CannaOne seeks to become a global leader in financial technology, solutions, and services for merchants as it works hand in hand with select niche banking partners. CannaOne intends to integrate PCI certified payment solutions with its proprietary and proven online marketplace technology platform to offer a truly comprehensive suite of products and services to serve B-to-B merchant clientele. The Company has targeted banking relationships outside of North America, (specifically in SE Asia), and by working with selected banking or licensed EMI partners, our solutions may include merchant acquiring solutions; integrated payment solutions; global eCommerce solutions; core processing and ancillary applications solutions; digital and online marketplace solutions, including internet, mobile and eBanking; fraud, risk management and compliance solutions; electronic funds transfer and network services solutions; and/or card and online retail payment solutions. The Company is focused on organic growth while investigating potential strategic acquisitions that may contribute critical technology applications, services and immediate revenue streams that can complement or enhance our existing offerings and potentially increase or expedite our path to future profitability. While CannaOne believes that significant near-term opportunities exist for the Company’s solutions, there can be no assurance that customer agreements will be reached or that such agreements will be profitable should they be implemented.

For more information, please contact:

Michael Penner, CEO

(604) 396-9974

[email protected]


The securities referred to herein will not be registered under the United States Securities Act of 1933, as amended, and may not be offered or sold in the United States absent registration or an applicable exemption from registration requirements.
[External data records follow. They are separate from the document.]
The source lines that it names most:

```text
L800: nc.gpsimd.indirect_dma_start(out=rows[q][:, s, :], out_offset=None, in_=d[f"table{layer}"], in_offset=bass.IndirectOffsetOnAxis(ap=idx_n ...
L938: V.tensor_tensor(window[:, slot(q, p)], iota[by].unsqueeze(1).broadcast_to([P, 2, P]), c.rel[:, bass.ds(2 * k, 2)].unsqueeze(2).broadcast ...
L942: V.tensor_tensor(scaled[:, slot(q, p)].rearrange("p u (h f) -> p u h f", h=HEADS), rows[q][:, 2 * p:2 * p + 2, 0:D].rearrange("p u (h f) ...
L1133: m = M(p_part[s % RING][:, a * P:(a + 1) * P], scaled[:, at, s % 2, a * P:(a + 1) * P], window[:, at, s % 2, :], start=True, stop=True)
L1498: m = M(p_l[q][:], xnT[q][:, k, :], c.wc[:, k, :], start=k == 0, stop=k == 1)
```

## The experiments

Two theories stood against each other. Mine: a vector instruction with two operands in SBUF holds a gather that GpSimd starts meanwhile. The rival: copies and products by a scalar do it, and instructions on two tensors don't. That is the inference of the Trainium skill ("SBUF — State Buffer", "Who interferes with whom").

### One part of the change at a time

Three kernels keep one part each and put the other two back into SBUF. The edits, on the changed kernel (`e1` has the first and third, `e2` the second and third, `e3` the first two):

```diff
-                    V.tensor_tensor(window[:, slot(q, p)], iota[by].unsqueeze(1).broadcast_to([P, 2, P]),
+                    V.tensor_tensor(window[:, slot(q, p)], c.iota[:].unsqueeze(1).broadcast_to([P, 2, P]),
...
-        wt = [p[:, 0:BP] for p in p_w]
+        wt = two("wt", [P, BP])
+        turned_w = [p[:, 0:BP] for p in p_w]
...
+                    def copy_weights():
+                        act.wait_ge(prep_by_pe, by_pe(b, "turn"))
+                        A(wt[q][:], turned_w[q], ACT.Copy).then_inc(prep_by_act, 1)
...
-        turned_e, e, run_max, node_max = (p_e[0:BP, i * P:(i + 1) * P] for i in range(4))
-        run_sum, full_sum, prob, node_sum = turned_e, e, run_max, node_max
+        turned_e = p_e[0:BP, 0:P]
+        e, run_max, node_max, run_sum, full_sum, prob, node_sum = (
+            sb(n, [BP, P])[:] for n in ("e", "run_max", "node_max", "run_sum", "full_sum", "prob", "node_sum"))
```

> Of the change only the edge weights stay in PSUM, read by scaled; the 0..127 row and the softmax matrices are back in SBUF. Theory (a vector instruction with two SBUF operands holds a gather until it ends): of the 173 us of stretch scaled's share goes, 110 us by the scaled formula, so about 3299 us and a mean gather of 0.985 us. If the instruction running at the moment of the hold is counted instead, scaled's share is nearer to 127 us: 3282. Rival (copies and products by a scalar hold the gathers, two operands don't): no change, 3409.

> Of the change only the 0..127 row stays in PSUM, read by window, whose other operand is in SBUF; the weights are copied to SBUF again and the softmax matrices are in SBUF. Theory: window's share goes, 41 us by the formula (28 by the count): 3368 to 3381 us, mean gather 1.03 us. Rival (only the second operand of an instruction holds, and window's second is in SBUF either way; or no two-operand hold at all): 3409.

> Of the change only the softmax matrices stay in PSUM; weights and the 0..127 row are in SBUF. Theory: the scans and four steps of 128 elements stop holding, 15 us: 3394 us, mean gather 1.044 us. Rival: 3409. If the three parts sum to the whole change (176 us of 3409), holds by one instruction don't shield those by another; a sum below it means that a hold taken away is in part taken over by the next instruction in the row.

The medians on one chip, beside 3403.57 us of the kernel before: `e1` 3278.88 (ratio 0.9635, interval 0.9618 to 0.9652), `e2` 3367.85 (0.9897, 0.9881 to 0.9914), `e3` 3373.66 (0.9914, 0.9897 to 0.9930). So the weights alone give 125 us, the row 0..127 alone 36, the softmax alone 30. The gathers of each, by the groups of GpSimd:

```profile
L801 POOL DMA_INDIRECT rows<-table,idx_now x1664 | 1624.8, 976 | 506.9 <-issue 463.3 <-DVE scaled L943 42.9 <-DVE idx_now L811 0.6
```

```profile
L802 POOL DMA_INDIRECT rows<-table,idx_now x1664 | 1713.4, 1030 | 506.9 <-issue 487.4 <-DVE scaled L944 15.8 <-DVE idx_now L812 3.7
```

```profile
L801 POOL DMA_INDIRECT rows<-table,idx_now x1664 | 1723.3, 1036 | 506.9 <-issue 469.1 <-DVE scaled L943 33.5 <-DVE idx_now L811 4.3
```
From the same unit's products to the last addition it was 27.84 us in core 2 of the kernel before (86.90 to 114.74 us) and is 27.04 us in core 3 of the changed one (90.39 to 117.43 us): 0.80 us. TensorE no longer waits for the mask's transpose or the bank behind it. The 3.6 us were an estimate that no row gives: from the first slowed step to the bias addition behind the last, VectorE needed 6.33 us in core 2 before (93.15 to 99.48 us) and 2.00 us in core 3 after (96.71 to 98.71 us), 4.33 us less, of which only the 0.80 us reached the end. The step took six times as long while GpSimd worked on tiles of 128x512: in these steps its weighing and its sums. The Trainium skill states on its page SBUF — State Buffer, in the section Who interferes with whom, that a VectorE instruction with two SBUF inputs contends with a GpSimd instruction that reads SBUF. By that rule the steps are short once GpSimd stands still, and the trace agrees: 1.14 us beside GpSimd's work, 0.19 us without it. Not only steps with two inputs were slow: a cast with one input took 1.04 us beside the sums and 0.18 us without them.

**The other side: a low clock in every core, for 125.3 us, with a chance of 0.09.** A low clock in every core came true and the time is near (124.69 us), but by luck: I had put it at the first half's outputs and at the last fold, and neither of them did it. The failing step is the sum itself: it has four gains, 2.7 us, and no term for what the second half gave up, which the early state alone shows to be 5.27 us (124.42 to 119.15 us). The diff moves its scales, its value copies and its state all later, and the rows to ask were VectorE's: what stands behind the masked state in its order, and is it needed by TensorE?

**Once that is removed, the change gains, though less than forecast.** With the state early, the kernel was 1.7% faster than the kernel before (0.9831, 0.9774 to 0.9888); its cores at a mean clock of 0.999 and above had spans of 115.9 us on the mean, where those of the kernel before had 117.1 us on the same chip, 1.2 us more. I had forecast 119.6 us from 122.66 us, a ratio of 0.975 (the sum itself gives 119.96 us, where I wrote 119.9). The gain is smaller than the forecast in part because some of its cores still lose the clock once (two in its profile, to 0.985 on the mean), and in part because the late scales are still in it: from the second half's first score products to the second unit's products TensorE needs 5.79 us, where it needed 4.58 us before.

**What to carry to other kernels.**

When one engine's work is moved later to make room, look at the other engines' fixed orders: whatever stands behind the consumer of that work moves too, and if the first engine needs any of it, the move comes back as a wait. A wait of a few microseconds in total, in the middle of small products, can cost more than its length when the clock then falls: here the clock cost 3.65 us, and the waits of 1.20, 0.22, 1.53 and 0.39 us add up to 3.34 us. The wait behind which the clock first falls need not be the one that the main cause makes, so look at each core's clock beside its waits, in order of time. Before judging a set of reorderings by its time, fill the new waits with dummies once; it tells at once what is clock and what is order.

FORWARD-LOOKING STATEMENTS: Certain information contained herein may constitute “forward-looking information” under Canadian securities legislation, including the growth of the digital payment industry, the completion of the acquisition of Arkin, the business plans of CannaOne, Vasu and Arkin and any predicted synergies related to the acquisition of interests in Vasu, the proposed acquisition of Arkin and other potential acquisition targets. Generally, forward-looking information can be identified by the use of forward-looking terminology such as, “will be”, or variations of such words and phrases or statements that certain actions, events, or results “will” occur. Forward-looking statements are based on the Company’s estimates and are subject to known and unknown risks, uncertainties and other factors that may cause the actual results, level of activity, performance, or achievements of CannaOne, Vasu and Arkin to be materially different from those expressed or implied by such forward-looking statements or forward-looking information, including capital expenditures, other costs, or implied future forecasts. There can be no assurance that the acquisition of an interest in Arkin will be completed on the terms described herein, or at all. The Company further again cautions that all forward-looking statements are inherently uncertain, and that actual performance may be affected by a number of material factors, many of which are beyond the Company’s control. Such factors include, among other things: risks and uncertainties relating to the Company’s limited operating history and the need to comply with governmental regulations. There can be no assurance that such statements will prove to be accurate, as actual results and future events could differ materially from those anticipated in such statements. Accordingly, readers should not place undue reliance on forward-looking statements and information. CannaOne will not update any forward-looking statements or forward-looking information that are incorporated by reference herein, except as required by applicable securities laws.